While still breathing hard, I lie on my back and do a lazy paddle with my feet to the opposite end of the pool where this all started. As I let my breathing slow down, I stare at the ceiling as it passes over me. I have to count the number of beams or risk the chance of slamming my head into the far end of the pool. This is the cool down lap. The lap where I get to gloat about my conquest of the morning.

As I reach the end of the pool, I climb from the water, put my apparatus away and head for the steam room. The ultimate goal. Solitary, warm, relaxing, a place to hide with my thoughts before the invasion of the day.

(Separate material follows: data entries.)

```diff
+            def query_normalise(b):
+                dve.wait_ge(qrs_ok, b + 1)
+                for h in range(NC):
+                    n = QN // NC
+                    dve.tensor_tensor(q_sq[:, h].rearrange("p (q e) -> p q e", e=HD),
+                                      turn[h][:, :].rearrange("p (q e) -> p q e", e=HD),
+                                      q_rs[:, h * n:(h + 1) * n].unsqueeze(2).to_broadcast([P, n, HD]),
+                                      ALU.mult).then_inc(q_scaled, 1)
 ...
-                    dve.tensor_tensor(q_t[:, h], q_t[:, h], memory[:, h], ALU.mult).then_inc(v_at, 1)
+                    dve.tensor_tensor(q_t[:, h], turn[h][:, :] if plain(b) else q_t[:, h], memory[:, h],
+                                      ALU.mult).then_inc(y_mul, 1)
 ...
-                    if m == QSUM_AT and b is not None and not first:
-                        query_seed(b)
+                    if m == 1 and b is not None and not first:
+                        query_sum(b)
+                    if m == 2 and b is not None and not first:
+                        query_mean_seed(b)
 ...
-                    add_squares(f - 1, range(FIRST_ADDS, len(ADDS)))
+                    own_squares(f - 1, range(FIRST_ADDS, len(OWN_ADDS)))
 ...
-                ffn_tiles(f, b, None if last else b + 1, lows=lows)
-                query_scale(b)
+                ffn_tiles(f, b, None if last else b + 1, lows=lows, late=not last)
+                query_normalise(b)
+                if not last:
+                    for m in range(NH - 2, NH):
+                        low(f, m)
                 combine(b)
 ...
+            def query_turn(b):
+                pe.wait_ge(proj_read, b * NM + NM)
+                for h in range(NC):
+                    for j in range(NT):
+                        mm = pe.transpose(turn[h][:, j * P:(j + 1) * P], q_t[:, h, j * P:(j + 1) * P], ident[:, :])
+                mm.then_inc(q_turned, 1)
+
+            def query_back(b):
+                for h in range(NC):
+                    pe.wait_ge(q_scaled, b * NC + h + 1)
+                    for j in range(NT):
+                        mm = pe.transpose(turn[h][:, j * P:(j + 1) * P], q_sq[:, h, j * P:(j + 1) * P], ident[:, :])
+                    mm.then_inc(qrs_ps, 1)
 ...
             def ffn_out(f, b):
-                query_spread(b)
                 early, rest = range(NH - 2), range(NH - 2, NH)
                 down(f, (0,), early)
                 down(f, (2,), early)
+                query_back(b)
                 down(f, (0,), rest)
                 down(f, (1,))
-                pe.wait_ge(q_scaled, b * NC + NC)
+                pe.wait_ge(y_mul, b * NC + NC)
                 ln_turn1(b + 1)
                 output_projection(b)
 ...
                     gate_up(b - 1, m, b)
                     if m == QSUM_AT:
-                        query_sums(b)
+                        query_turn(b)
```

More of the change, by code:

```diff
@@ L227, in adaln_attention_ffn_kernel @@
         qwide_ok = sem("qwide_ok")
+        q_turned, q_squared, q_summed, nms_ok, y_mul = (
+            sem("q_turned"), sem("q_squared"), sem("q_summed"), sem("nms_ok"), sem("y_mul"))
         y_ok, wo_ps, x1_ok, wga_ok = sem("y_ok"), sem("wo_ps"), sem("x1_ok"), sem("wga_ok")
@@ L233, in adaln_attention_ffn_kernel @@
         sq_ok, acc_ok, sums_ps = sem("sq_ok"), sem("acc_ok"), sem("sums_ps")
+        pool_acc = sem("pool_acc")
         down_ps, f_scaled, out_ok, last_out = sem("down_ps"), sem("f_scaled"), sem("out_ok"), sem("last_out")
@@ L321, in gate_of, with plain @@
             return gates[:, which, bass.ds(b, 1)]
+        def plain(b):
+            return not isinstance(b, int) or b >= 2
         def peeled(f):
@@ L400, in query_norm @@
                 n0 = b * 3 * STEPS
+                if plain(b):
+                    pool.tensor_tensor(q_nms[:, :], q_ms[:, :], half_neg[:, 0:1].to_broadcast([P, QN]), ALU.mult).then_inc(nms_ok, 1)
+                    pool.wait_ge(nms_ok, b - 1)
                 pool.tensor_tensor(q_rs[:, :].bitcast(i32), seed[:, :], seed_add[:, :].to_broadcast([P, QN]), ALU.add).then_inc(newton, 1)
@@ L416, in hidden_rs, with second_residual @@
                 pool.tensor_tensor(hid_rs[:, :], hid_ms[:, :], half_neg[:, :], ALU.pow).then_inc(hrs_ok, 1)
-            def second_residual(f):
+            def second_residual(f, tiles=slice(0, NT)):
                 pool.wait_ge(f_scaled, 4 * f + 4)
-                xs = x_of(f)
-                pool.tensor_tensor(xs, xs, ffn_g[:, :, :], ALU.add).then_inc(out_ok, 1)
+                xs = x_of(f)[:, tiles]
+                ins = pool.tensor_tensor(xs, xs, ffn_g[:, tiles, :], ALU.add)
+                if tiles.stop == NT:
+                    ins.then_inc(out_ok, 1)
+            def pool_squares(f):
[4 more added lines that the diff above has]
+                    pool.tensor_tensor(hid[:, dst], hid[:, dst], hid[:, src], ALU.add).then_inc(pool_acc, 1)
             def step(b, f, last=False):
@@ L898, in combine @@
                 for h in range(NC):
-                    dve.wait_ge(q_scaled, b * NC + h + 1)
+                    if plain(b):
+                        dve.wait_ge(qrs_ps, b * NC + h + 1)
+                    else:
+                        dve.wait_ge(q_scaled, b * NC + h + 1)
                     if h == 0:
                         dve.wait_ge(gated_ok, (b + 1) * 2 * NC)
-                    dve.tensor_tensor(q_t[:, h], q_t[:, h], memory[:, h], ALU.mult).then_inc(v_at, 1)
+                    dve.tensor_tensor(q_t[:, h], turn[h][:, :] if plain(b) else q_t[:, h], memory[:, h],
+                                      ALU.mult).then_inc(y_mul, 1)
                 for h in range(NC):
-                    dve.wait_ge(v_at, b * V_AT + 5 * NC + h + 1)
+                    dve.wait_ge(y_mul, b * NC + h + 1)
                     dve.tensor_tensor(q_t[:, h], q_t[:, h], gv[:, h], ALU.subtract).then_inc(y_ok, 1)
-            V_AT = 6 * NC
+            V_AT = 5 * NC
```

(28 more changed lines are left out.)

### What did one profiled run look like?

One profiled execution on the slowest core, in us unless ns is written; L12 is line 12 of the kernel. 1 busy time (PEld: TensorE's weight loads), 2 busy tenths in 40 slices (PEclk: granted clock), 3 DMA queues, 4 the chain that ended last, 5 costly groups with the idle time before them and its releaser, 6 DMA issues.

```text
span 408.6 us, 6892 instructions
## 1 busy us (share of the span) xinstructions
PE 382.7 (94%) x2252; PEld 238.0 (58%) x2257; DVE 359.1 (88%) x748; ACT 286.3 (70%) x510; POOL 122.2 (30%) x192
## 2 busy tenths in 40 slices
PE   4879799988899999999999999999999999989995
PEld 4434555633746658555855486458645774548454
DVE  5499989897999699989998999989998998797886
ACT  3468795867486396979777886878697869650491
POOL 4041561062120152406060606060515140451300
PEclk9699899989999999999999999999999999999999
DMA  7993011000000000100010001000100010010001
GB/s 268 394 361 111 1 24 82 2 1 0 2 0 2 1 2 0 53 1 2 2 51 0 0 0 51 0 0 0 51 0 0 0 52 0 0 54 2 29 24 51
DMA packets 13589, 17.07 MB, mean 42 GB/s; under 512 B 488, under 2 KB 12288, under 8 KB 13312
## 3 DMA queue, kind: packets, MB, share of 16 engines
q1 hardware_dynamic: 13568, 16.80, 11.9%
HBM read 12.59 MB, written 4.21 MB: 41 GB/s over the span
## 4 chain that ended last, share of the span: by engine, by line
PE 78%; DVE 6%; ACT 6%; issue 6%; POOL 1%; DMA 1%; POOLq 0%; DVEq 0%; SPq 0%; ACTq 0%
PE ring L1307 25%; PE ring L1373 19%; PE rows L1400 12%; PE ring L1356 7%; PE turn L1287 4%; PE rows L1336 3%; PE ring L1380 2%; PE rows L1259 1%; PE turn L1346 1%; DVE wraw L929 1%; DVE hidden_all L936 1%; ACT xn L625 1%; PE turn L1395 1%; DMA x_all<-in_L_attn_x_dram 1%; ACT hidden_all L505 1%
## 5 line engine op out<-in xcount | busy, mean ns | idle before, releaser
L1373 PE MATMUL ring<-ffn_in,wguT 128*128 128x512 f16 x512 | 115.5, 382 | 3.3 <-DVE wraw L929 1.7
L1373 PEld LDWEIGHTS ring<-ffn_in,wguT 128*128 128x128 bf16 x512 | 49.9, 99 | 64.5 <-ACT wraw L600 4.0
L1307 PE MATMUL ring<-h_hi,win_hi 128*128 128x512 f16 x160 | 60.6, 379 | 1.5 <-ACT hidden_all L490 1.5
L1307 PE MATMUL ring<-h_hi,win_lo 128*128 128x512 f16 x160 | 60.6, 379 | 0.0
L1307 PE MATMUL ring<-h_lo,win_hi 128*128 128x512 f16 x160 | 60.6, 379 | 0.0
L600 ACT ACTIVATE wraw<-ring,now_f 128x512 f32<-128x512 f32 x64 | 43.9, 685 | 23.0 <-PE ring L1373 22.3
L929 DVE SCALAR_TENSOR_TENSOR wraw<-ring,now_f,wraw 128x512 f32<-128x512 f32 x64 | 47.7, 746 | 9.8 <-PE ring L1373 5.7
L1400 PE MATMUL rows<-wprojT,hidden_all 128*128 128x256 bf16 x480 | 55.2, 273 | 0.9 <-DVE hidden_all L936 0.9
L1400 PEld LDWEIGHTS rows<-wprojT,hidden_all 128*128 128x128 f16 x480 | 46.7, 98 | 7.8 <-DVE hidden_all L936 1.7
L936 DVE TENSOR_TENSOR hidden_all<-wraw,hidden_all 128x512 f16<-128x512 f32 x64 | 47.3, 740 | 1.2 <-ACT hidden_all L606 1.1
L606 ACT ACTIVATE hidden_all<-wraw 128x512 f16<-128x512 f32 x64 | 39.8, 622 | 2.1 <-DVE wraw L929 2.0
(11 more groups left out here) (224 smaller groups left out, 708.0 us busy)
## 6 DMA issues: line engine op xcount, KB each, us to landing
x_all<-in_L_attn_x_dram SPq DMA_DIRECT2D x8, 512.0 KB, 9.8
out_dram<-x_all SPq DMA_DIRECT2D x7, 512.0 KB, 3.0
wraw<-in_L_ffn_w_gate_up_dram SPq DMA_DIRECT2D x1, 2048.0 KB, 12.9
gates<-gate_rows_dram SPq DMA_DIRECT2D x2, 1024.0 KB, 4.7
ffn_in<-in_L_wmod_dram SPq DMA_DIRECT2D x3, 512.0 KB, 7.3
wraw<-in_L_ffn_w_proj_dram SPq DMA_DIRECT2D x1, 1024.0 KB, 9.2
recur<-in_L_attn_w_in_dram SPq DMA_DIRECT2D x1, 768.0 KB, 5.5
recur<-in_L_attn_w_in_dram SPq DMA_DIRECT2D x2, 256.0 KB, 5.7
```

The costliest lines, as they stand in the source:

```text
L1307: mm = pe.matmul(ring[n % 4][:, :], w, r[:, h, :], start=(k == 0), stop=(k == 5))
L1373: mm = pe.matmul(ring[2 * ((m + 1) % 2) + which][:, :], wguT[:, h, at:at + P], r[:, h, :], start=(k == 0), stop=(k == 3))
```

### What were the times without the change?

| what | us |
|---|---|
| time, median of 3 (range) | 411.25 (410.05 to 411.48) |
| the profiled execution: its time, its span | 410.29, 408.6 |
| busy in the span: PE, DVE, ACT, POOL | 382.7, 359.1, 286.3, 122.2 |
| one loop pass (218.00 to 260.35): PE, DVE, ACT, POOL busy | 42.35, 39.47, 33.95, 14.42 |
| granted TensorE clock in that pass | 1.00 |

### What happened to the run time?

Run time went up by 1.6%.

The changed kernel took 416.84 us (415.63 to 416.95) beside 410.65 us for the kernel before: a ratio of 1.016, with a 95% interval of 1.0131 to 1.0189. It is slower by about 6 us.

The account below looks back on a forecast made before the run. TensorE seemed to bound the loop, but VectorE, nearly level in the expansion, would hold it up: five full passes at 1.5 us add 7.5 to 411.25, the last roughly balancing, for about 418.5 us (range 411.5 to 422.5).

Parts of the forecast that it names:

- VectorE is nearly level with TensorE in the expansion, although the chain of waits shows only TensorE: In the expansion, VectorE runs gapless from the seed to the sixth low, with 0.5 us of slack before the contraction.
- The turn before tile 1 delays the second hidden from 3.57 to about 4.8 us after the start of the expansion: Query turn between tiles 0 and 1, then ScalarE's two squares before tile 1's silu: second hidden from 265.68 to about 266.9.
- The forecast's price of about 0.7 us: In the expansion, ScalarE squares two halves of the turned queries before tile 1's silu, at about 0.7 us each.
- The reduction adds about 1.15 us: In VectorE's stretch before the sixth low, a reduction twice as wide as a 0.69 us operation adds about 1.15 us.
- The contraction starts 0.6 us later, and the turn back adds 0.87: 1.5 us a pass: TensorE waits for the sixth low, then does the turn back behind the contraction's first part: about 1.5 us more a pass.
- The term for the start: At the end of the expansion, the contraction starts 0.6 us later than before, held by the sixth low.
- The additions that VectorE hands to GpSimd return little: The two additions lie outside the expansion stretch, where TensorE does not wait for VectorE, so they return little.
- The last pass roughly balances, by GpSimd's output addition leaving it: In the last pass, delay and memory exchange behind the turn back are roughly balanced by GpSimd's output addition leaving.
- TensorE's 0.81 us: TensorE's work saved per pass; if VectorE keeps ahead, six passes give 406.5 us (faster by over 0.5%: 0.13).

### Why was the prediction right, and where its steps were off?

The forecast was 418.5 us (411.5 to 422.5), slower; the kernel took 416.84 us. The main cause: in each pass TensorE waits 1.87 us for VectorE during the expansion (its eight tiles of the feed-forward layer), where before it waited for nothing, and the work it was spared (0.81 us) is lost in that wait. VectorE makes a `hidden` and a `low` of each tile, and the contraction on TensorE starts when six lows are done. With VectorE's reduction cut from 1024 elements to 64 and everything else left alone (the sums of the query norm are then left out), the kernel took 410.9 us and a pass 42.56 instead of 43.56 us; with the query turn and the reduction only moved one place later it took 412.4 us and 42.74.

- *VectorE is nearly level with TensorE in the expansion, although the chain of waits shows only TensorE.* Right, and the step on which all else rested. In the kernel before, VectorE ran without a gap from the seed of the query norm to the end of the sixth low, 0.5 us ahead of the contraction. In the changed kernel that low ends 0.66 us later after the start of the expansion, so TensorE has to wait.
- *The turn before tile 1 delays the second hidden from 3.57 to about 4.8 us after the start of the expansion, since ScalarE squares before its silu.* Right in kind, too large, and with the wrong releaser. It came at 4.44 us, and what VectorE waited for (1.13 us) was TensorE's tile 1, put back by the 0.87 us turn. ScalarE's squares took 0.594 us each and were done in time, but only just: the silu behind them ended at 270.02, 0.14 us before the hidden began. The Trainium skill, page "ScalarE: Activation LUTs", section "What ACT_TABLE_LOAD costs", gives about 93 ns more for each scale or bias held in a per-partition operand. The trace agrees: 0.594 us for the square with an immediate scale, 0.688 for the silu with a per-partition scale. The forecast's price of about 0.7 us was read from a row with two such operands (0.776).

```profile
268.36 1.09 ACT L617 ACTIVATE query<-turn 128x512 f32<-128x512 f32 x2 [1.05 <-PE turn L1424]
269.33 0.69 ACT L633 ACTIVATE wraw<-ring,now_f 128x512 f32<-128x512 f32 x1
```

Wrapping my towel around my head, I swing open the glass door to the hissing sound or escaping steam. It is tiled, with tiers to sit on and a glass wall that looks out onto the pool. The wet heat envelopes me, immediately nullifying the coolness of the water on my skin that is left over from the pool. The hiss of the steam coming from a pipe in the corner is almost deafening. Yet, it serves a purpose. Like so much white noise, it cancels out any sound from the outside world. Like the air escaping a punctured tire, the pressure and the stress are released with it. I sit in the far corner of the room, towel over my head to prevent the super heated air from burning my nostrils and my lips as I slowly breathe in and out.

Between the sound of the steam, the hard tile floors, the glass windows and the echoing of the voices in the pool beyond, all the sounds that reach my ears here are garbled. Indistinguishable. There are people in the pool now, there is talk and splashing. But the sounds they make are distorted by the echoes off the water and the hard walls, so that they sound distant, transformed, and unearthly. I stretch me legs in the heat, I crack my neck. For all the things that I am told to want and desire in life, I always end up realizing that this is one of the most important and most attainable.

The door to the steam room opens and someone else walks in. Between the steam and the towel over my head I cannot see who, nor do I care. The outside world has started to come in. The real struggle begins. Time to start a brand new day. I just have to remember to pace myself and breathe.